8. What are you most proud of?

That is a very difficult question! I don’t know that I have spent much time thinking about this before. I suppose, usually, we are so focused on future goals that we tend to forget past successes or moments of pride. We will be proud of ourselves only once we have achieved this or done that… I am very hard on myself and I don’t think I allow myself to be proud of anything.

9. What goes through your mind when you hold your new book in your hands for the first time?

Joy, fear, anxiety, excitement. A whole lot of everything!

10. What piece of advice would you give to aspiring writers?

Take the time to edit, edit, edit. Always ask yourself – about every single sentence – “Is that the best way to say this?” and “What is this contributing?” Don’t allow yourself to believe that a single edit is enough. All of the most important work comes in the form of writing, rewriting and perfecting, over and over again.
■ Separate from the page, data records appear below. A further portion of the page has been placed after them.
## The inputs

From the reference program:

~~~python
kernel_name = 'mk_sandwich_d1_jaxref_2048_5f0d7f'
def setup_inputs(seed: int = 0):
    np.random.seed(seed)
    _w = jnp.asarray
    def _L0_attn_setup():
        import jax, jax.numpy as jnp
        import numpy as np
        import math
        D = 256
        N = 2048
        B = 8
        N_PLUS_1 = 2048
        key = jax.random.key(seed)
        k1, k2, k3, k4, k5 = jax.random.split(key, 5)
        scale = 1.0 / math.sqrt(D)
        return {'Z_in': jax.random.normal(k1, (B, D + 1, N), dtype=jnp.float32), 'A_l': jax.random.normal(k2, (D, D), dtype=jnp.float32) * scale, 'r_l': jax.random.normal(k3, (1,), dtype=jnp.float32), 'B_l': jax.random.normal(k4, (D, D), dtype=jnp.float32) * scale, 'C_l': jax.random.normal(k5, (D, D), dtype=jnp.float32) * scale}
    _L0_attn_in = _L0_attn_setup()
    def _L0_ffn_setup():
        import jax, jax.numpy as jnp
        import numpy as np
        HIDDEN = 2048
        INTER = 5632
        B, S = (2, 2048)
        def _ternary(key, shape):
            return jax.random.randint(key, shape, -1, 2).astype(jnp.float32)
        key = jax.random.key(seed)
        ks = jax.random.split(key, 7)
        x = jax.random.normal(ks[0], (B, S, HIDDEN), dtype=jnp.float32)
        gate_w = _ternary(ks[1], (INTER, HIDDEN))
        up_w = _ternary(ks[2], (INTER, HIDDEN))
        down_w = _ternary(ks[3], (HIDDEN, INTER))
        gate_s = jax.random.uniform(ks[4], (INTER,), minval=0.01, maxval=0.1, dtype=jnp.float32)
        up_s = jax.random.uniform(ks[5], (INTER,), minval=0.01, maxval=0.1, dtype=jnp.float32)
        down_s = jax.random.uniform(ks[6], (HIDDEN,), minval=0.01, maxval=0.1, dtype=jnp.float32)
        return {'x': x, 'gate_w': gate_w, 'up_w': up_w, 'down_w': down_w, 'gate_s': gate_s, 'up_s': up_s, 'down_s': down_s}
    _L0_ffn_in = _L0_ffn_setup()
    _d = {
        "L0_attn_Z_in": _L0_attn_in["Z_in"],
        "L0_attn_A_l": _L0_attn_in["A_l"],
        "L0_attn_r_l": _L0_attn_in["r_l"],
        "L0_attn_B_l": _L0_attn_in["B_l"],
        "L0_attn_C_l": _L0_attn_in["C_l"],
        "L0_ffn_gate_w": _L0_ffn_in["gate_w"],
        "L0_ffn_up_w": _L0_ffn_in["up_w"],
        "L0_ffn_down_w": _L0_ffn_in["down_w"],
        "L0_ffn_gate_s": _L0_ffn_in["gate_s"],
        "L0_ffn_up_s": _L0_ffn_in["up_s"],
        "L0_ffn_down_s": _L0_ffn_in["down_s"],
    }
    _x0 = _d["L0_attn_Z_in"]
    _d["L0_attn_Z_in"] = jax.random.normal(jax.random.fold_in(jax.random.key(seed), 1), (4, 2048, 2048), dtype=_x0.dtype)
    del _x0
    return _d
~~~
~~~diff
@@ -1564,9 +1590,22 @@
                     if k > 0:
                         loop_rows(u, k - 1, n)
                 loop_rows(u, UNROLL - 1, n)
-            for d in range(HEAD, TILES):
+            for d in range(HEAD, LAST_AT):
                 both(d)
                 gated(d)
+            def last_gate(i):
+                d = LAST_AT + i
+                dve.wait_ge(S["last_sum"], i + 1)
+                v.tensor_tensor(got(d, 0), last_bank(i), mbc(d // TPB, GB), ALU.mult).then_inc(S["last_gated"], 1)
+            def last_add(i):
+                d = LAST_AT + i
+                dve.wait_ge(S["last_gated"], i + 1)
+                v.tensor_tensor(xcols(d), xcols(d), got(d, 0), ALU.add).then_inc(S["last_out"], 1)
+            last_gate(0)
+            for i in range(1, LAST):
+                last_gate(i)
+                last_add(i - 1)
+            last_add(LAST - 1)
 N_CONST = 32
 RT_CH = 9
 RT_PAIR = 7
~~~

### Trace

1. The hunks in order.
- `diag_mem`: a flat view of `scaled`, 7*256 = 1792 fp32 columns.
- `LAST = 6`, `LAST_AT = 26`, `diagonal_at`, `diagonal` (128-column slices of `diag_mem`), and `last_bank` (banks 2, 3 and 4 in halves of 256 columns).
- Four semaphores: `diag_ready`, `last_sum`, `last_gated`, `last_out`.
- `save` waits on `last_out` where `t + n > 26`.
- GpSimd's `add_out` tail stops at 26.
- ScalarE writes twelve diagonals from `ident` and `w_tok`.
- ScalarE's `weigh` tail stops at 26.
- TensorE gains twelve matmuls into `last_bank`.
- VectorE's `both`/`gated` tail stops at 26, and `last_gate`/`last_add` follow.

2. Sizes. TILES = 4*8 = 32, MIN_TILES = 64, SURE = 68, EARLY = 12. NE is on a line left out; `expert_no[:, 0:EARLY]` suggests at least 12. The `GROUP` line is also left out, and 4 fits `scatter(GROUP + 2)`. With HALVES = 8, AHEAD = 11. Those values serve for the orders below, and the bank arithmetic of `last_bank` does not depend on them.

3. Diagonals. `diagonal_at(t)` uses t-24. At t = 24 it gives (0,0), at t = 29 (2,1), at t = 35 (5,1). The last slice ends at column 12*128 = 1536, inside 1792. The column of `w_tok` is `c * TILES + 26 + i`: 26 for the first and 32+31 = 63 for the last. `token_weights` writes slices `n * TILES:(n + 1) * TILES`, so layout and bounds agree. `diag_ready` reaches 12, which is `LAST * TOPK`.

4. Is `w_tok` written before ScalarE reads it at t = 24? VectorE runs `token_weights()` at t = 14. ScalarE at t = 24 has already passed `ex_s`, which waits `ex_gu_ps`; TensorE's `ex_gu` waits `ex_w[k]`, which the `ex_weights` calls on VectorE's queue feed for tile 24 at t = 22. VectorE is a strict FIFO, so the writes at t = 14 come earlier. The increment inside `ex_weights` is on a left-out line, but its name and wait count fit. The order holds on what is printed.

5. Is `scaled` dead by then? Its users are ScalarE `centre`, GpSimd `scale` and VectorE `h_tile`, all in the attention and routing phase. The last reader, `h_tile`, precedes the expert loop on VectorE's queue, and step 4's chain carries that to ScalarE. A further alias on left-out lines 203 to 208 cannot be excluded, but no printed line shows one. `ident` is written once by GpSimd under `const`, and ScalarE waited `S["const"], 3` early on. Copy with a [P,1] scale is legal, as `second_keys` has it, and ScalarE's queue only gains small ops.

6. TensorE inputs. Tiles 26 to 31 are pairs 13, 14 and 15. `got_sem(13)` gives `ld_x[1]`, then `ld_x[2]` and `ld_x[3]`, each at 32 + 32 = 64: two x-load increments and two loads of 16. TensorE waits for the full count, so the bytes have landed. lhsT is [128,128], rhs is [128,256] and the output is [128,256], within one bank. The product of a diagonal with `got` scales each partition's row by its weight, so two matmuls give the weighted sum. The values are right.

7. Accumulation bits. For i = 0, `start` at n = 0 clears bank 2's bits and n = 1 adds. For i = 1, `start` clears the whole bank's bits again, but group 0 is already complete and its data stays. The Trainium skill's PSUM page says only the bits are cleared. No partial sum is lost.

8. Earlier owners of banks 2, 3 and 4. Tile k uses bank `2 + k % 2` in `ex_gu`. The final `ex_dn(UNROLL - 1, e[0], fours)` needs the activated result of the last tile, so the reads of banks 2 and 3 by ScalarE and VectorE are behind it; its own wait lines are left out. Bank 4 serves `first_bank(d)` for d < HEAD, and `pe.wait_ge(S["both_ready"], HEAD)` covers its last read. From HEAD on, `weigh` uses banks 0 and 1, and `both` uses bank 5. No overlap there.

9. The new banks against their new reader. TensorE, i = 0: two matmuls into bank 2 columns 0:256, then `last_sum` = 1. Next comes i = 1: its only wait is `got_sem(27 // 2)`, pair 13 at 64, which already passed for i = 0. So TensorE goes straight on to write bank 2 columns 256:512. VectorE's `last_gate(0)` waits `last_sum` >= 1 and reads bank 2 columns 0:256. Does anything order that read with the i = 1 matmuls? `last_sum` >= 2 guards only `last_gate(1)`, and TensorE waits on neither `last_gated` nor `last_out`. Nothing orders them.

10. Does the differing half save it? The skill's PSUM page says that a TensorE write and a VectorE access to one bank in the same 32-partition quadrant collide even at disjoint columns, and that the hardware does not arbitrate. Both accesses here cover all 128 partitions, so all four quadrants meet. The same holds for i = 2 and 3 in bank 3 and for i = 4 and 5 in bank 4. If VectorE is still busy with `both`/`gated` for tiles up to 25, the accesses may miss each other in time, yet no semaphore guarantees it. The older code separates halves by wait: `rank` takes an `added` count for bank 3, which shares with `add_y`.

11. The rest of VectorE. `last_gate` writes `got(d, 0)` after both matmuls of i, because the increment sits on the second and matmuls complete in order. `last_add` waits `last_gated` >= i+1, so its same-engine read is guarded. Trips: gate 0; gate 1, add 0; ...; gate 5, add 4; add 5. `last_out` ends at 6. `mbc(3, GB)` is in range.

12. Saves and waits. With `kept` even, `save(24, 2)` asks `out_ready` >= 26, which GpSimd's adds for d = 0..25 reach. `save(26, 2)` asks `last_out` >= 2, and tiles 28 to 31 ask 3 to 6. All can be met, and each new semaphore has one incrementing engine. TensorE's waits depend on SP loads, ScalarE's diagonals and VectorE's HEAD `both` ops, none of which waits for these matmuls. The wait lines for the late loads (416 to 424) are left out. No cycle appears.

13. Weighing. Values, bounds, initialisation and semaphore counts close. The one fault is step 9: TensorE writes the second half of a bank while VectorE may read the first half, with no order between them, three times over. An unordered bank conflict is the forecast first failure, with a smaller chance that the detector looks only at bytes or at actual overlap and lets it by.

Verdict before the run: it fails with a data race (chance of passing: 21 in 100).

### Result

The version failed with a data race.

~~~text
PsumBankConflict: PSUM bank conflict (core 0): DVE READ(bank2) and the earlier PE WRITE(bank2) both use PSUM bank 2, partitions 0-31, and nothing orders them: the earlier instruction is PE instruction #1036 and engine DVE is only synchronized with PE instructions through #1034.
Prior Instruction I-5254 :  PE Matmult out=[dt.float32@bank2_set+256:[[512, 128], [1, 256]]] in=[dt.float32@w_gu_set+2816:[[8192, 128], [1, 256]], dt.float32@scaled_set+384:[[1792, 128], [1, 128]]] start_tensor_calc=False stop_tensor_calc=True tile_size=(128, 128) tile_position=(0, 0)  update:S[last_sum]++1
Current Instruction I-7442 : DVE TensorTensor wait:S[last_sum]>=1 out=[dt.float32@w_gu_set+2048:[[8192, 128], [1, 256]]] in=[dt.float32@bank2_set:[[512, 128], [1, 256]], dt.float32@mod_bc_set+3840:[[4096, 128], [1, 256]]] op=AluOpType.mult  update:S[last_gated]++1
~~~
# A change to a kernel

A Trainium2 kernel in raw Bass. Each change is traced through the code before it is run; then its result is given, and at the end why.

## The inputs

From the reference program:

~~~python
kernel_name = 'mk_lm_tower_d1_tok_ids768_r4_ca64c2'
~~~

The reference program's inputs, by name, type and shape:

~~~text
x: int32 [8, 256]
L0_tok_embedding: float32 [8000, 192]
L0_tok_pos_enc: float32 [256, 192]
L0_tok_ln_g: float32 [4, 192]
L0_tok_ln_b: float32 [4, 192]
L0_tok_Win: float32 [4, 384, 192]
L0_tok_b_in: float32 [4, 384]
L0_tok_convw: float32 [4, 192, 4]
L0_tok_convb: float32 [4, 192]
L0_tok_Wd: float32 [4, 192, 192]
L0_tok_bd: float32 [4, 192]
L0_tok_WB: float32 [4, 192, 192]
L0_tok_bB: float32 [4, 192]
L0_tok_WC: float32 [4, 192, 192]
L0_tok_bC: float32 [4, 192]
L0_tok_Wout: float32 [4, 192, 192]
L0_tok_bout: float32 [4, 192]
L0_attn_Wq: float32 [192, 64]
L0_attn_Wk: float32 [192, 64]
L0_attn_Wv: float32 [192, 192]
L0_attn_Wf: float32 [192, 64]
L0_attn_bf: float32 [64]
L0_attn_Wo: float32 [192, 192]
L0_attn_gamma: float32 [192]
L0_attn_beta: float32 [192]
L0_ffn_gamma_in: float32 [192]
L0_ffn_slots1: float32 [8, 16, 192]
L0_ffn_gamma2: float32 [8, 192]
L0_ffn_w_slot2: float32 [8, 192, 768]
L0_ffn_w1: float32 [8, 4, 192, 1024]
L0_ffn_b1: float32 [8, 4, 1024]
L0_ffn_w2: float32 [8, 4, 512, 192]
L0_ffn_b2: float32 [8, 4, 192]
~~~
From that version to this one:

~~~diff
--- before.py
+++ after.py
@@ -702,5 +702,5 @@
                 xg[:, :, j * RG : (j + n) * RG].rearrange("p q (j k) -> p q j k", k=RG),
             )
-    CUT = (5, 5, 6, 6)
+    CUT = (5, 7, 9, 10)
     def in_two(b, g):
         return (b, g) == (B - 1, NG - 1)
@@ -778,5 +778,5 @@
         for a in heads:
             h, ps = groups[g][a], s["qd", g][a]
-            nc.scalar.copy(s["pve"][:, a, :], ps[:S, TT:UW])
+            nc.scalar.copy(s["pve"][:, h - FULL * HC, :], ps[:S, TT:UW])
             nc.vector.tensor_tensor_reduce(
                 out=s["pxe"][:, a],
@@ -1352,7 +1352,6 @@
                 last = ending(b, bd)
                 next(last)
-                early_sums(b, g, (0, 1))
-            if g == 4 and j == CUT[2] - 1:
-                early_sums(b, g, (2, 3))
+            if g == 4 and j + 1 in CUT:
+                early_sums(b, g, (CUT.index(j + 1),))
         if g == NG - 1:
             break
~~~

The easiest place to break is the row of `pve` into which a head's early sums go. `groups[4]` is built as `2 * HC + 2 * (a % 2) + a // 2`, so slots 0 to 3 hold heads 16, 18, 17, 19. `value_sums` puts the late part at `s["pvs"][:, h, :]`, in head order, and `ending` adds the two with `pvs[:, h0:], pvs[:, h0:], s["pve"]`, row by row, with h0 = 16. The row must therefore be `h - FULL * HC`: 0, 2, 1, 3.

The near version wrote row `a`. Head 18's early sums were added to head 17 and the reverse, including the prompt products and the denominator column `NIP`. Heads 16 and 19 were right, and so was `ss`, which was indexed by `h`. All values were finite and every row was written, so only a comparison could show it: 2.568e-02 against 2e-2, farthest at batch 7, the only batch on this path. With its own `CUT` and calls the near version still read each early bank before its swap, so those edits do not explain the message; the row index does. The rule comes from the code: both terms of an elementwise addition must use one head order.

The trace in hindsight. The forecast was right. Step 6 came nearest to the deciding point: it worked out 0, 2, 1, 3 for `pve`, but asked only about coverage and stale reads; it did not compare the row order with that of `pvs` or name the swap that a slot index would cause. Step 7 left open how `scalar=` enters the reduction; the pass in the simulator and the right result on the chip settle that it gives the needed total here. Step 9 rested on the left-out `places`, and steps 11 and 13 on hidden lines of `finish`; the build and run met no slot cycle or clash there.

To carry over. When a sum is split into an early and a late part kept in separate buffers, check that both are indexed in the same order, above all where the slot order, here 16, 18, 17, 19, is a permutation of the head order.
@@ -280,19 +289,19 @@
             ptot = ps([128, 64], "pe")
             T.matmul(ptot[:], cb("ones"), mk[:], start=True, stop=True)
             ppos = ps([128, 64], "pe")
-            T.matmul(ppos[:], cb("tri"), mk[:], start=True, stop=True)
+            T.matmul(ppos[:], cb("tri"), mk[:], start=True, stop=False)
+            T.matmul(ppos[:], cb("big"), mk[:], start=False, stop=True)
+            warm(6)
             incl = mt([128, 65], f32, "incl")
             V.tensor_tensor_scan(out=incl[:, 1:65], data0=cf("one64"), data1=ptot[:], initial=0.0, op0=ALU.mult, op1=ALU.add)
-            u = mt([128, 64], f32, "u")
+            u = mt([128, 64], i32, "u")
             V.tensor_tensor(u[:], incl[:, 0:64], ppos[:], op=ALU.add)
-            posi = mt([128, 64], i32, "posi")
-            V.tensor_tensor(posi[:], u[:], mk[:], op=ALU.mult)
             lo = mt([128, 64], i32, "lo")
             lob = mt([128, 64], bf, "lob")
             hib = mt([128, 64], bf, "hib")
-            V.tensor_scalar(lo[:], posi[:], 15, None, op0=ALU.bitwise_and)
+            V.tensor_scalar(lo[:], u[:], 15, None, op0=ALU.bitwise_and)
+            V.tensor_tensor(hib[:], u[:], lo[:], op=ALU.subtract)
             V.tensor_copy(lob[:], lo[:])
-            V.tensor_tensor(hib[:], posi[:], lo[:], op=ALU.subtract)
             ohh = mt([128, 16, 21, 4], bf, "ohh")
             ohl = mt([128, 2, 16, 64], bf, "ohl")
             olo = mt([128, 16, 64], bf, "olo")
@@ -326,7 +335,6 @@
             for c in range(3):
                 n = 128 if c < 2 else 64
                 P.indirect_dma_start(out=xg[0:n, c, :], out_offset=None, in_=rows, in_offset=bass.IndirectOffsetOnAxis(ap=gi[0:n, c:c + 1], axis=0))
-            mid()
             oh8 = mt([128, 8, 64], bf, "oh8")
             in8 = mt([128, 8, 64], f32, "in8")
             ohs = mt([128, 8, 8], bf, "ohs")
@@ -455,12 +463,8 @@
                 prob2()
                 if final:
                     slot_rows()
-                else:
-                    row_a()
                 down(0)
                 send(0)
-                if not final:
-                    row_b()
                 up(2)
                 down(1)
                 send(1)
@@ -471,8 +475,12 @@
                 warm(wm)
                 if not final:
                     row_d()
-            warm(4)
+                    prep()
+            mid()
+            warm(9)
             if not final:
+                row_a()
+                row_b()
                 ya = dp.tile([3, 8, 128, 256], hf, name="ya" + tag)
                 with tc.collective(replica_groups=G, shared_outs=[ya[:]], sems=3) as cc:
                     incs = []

Thank you, Karen Jennings and Damppebbles Blog Tours


About the author

Karen Jennings is a South African author. She holds Masters degrees in both English Literature and Creative Writing from the University of Cape Town, and a PhD in English Literature from the University of KwaZulu-Natal. Her debut novel, Finding Soutbek, was shortlisted for the inaugural Etisalat Prize for African Fiction. In 2014 her short story collection, Away from the Dead, was longlisted for the Frank O’Connor International short story competition. Her memoir, Travels with my Father, was published in 2016, and in 2018 she released her debut poetry collection, Space Inhabited by Echoes. Karen is currently living in Brazil with her Brazilian husband, and last year completed post-doctoral research at the Federal University of Goiás on the historical relationship between science and literature, with a focus on eusocial insects. In September 2019 her new novel, Upturned Earth, will be published by Holland Park Press. Karen is also affiliated with the mentorship programmes run by Writivism and Short Story Day Africa, both of which promote writing in Africa. Broadly speaking, Karen’s interests lie in colonialism, historically and in the lasting impact that it has had on the continent of Africa and beyond. She is particularly concerned with the quiet lives of the everyday people who have been mostly forgotten by the politicians, big businesses and the rest of the world. In this way, she strives to give the ordinary a voice that can be heard and appreciated.

The idea for An Island came to Karen during an afternoon nap at a writers’ residency she was attending in Denmark in 2015. In her sleep, she saw an old man, fiercely defending his island against interlopers. At the time, there was a vast amount in the news about the Syrian Refugee Crisis, which extended to what became known as Europe’s Refugee Crisis. There was a great global outcry against xenophobic responses and calls for humanitarian aid for Syria’s refugees. At the same time, there was almost nothing about refugees from Africa – not about what drove them to flee their nations, or what their dreadful experiences were, nor about their deaths or their futures. Karen chose to explore the relationship between refugee and landowner, but within an African setting, where xenophobia is as rife as in Europe, though it often manifests itself in different ways despite largely being born of colonialism. By reducing the action of the narrative to two characters, Karen felt that a complex issue could be rendered in simple ways that allowed for a focus on individual experiences.